Interview

»Einfach ein Jahr älter«

Albrecht Weinberg Foto: picture alliance/dpa

Herr Weinberg, Sie sind vergangene Woche 100 Jahre alt geworden. Wie haben Sie diesen Tag verbracht?
Ich habe nie wirklich Geburtstag gefeiert. Ich bin einfach ein Jahr älter geworden. Für mich war das ein sehr anstrengender Tag. Mit 100 geht es nicht mehr so wie mit 18 oder 20. Verstehen Sie, was ich meine? Es war eine ganz tolle Sache hier. Der Bürgermeister hat das Rathaus zur Verfügung gestellt, viele Leute waren eingeladen. Auch die Oldenburger Jüdische Gemeinde hat mir zu Ehren eine Feier ausgerichtet. Das war wunderbar. Da wurde mein Lieblingslied gesungen: »Jerusalem of Gold«.

Momentan haben viele Menschen das Gefühl, die Welt gerät aus den Fugen. Wirkt sich das auch auf Ihre Stimmung aus?
Sie wissen doch, wie das ist. Die Leute, die da eingeladen waren, sind alle sehr nett. Aber was in meinem Kopf vorgeht, das kann ich denen natürlich nicht sagen. Und das können die auch nicht sehen. Fühlen Sie sich glücklich? Sind Sie zufrieden? Solche Sachen werde ich gefragt. Aber in Wirklichkeit ist es so: Man denkt an seine Familie und an das, was war. Der Geburtstag war schön, aber auch nicht einfach.

Nach der Schoa haben Sie lange Zeit in New York gelebt. Seit Ihrer Rückkehr nach Leer vor mehr als zehn Jahren treten Sie häufig als Zeitzeuge auf. Was gibt Ihnen die Kraft und die Motivation, das zu tun?
Mindestens einmal pro Woche rede ich in der ehemaligen jüdischen Schule in Leer mit Schulkindern. Die kommen aus dem Umkreis. Das sind immer um die 40, 50 Schüler. Wir sprechen miteinander, und ich erzähle, was mir als Jugendlicher passiert ist. Das ist meiner Meinung nach immer eine sehr gute Zusammenarbeit. Der heutigen Jugend, also zukünftigen Politikern, zu erzählen, was damals geschah, ist mir eine Genugtuung.

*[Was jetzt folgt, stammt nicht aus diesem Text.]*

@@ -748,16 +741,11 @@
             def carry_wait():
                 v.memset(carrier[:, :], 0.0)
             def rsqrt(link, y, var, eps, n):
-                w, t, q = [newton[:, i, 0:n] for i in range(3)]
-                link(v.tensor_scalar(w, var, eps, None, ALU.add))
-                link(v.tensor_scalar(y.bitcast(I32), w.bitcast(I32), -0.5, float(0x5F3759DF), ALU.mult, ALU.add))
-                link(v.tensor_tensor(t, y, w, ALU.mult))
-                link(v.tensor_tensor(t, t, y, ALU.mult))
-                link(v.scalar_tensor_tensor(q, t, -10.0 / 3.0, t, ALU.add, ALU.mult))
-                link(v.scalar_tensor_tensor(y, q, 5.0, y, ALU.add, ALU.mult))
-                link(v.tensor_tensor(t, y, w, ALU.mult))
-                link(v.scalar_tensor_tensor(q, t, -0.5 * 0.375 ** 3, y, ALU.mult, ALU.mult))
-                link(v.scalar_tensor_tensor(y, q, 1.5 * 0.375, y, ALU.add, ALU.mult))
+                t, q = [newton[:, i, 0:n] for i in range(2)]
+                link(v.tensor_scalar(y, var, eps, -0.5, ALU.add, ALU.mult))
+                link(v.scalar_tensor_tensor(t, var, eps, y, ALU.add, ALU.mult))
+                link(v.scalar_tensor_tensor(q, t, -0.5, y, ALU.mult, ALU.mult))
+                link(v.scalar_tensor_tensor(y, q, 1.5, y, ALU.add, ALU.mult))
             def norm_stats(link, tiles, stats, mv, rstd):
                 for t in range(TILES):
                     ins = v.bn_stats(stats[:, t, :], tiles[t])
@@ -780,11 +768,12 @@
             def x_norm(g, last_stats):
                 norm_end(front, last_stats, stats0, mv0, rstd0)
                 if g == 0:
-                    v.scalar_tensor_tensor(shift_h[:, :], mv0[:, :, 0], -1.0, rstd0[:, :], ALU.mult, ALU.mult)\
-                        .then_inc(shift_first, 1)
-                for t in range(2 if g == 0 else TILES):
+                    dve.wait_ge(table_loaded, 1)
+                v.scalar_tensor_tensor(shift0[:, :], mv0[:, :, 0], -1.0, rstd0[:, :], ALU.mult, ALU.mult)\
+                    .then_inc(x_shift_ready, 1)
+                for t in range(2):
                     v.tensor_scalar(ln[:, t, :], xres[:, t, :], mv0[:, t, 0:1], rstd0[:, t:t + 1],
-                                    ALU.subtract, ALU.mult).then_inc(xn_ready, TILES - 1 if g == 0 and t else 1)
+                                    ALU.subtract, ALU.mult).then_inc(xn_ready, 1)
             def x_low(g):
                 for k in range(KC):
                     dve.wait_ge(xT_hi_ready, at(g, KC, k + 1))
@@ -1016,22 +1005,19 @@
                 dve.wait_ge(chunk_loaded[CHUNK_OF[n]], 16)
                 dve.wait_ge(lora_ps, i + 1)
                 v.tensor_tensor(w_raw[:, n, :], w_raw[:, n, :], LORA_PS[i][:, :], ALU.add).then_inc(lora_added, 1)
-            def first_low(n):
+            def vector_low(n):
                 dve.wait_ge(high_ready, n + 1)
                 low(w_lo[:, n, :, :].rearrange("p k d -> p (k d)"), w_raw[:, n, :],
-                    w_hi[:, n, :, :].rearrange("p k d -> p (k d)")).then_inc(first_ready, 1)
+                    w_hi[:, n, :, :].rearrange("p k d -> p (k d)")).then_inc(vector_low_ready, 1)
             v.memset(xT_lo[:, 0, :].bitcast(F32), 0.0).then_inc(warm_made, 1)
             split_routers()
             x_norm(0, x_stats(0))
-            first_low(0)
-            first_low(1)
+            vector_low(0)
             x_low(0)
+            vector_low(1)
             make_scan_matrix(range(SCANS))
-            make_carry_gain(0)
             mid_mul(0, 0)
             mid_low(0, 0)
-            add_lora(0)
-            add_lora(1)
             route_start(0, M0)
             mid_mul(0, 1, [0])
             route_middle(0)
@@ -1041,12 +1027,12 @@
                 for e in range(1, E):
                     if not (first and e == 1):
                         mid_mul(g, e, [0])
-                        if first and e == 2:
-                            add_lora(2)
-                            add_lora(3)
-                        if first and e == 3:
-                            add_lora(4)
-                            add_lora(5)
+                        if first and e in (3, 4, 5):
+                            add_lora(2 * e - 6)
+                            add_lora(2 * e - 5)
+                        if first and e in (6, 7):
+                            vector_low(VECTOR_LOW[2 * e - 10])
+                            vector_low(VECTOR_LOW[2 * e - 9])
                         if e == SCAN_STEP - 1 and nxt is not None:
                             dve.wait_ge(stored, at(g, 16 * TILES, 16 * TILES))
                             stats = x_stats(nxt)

Gab es dabei Momente, die Sie besonders berührt haben?
Die Schüler sind zwischen 14 und 17 Jahre alt. Sie wissen doch: Die meisten Jugendlichen scheinen normalerweise nicht zu wissen, was ihre Vorfahren gemacht haben, oder es wird zu Hause nicht darüber geredet. Doch die, die zu mir kommen, sind ganz offen, und manche erzählen sogar: Ja, mein Uropa ist ein SS-Mann gewesen. Das sind ganz normale Begegnungen mit den Jugendlichen. Die haben keine Scheu.

Was bedeutet es für Sie, heute als Jude in Deutschland zu leben?
Ich glaube, ich bin der einzige Jude in ganz Ostfriesland. Ich habe die meiste Zeit nur mit guten Bekannten zu tun, aber nicht mit der breiteren Öffentlichkeit. Wenn ich in guter Verfassung bin, dann gehe ich auch auf Demonstrationen. Aber die meiste Zeit bin ich im Ruhestand, wie man sagt, und bleibe in meiner Wohnung.

Ich gehe natürlich davon aus, dass Sie 120 Jahre alt werden. Was haben Sie noch vor?
Ich bin einigermaßen gesund für mein Alter. Ich weiß, mein Körper hat sehr nachgelassen. Aber mein Kopf ist noch ganz klar. Ich habe ein Radio, und meine Betreuerin liest mir regelmäßig Bücher vor, meistens über die Geschichte des Holocaust. Ich werde überall hingehen, wo ich ein gutes Werk tun und den Leuten erklären kann, was uns Juden hier in der Nazizeit passiert ist.

Mit dem Schoa-Überlebenden und Zeitzeugen sprach Till Schmidt.